INFORMATION GIVEN:
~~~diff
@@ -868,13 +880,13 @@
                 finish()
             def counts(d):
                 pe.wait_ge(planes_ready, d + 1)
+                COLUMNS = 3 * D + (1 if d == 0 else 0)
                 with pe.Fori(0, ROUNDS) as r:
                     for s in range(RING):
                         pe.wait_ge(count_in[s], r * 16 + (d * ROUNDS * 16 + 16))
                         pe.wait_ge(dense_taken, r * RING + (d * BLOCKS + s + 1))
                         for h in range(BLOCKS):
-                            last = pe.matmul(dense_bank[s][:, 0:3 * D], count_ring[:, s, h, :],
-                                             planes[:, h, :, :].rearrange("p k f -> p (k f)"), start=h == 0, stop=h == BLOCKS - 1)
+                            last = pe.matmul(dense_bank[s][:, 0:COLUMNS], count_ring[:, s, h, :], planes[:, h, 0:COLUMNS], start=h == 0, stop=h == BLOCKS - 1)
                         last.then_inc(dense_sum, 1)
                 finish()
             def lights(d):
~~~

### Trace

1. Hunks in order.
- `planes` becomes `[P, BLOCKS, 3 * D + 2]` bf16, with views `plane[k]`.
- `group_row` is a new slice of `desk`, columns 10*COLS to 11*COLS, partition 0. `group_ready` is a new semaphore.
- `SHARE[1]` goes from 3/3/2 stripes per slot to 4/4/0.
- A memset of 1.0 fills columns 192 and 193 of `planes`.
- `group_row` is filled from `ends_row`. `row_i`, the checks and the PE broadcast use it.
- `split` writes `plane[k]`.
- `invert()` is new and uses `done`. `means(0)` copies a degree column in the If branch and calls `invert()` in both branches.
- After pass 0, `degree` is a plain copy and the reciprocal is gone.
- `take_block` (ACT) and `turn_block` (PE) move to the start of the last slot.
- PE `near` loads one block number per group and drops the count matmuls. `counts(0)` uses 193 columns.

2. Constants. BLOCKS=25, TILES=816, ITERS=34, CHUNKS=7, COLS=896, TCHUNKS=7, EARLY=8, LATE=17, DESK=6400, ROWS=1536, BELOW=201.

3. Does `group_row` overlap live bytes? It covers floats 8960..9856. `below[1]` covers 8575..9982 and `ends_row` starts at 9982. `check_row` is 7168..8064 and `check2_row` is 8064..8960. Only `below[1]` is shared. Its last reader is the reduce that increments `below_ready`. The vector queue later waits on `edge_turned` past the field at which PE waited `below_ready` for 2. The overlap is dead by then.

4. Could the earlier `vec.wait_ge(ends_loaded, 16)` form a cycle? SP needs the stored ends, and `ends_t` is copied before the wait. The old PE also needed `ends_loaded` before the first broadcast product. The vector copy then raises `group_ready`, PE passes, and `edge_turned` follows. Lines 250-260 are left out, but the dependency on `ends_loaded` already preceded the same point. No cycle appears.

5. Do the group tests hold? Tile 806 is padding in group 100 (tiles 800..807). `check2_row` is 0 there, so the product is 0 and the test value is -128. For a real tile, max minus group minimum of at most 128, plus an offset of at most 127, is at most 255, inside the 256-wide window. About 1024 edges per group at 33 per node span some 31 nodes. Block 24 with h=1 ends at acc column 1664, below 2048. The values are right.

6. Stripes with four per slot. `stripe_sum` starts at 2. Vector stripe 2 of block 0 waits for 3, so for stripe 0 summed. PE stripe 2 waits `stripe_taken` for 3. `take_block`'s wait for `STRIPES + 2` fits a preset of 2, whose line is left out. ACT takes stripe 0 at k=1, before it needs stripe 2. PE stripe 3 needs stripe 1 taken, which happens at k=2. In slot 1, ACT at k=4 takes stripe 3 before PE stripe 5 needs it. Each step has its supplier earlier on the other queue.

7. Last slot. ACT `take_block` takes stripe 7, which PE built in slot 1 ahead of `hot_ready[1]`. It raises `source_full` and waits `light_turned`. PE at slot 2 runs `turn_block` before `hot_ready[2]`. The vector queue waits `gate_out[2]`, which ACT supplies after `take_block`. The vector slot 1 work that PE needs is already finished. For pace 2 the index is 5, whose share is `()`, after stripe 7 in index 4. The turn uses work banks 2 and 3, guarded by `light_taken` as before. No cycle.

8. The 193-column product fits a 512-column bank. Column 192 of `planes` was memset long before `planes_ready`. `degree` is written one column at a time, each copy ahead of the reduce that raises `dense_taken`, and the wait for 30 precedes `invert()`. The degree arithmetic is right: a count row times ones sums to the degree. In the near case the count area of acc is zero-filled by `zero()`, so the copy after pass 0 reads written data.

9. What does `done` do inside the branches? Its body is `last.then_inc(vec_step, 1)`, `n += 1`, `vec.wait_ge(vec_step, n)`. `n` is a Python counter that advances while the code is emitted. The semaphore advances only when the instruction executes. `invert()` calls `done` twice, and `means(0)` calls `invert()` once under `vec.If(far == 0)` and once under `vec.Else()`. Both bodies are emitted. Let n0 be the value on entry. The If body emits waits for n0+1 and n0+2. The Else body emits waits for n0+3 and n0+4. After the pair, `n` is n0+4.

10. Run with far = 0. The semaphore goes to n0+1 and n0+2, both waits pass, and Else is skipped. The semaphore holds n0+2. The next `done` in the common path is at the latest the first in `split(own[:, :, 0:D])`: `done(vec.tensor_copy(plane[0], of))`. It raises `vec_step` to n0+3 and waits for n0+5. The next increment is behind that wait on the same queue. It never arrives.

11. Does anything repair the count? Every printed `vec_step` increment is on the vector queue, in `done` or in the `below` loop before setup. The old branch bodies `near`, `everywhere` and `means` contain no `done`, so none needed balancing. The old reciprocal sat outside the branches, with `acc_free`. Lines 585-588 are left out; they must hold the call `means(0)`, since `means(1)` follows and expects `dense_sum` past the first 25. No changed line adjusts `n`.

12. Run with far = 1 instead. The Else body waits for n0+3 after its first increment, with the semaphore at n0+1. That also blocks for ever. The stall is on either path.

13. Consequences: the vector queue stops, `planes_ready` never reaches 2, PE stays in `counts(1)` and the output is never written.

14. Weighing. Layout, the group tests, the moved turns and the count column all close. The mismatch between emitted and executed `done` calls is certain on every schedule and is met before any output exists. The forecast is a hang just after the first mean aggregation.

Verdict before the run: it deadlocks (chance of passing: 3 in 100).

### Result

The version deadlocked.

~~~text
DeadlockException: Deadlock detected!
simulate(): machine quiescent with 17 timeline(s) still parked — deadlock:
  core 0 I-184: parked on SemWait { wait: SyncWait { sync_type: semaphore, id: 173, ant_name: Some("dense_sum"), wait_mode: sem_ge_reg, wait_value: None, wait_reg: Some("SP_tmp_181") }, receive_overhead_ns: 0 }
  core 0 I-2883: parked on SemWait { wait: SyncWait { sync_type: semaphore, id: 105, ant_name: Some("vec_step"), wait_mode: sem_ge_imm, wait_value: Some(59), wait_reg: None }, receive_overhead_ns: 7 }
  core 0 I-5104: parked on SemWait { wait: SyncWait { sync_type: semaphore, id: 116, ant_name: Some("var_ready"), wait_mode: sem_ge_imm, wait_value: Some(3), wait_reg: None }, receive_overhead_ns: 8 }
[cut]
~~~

* * *

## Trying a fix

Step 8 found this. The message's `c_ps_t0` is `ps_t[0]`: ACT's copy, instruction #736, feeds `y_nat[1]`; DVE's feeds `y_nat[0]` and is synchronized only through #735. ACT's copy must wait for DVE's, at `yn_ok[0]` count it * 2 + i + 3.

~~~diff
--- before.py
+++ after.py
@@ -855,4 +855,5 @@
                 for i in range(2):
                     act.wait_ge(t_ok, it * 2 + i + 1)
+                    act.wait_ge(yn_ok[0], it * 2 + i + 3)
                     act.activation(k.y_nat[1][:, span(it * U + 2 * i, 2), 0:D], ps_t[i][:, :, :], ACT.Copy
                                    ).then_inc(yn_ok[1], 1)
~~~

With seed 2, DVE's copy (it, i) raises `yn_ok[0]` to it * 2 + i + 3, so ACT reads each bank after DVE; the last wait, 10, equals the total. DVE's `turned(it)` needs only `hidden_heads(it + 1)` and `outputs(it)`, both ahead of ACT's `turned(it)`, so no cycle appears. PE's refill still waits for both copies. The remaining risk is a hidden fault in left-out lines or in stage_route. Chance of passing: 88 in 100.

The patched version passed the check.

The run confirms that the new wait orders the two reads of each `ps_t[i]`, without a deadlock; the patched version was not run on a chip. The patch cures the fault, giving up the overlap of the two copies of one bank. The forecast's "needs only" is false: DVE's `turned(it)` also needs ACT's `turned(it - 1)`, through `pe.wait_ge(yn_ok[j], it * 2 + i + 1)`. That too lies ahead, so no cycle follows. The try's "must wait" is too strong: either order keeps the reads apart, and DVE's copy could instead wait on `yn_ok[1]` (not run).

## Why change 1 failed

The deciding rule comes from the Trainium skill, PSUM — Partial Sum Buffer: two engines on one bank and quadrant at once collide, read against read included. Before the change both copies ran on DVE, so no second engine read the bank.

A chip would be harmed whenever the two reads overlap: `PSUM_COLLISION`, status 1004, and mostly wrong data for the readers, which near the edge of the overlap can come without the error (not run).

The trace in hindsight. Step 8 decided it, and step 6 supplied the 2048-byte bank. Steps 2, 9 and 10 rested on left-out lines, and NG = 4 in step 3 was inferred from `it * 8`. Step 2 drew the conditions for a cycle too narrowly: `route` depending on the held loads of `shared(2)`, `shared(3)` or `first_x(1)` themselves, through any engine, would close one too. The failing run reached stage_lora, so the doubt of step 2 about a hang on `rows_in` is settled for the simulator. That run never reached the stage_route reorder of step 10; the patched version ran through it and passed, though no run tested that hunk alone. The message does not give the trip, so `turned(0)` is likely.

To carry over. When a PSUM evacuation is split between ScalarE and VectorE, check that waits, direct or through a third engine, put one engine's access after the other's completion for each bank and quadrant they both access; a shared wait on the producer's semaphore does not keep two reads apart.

BRIEF:
What is needed is each line of the entries that contains the word "goes".

REPLY TO THE TASK:
- `SHARE[1]` goes from 3/3/2 stripes per slot to 4/4/0.
10. Run with far = 0. The semaphore goes to n0+1 and n0+2, both waits pass, and Else is skipped. The semaphore holds n0+2. The next `done` in the common path is at the latest the first in `split(own[:, :, 0:D])`: `done(vec.tensor_copy(plane[0], of))`. It raises `vec_step` to n0+3 and waits for n0+5. The next increment is behind that wait on the same queue. It never arrives.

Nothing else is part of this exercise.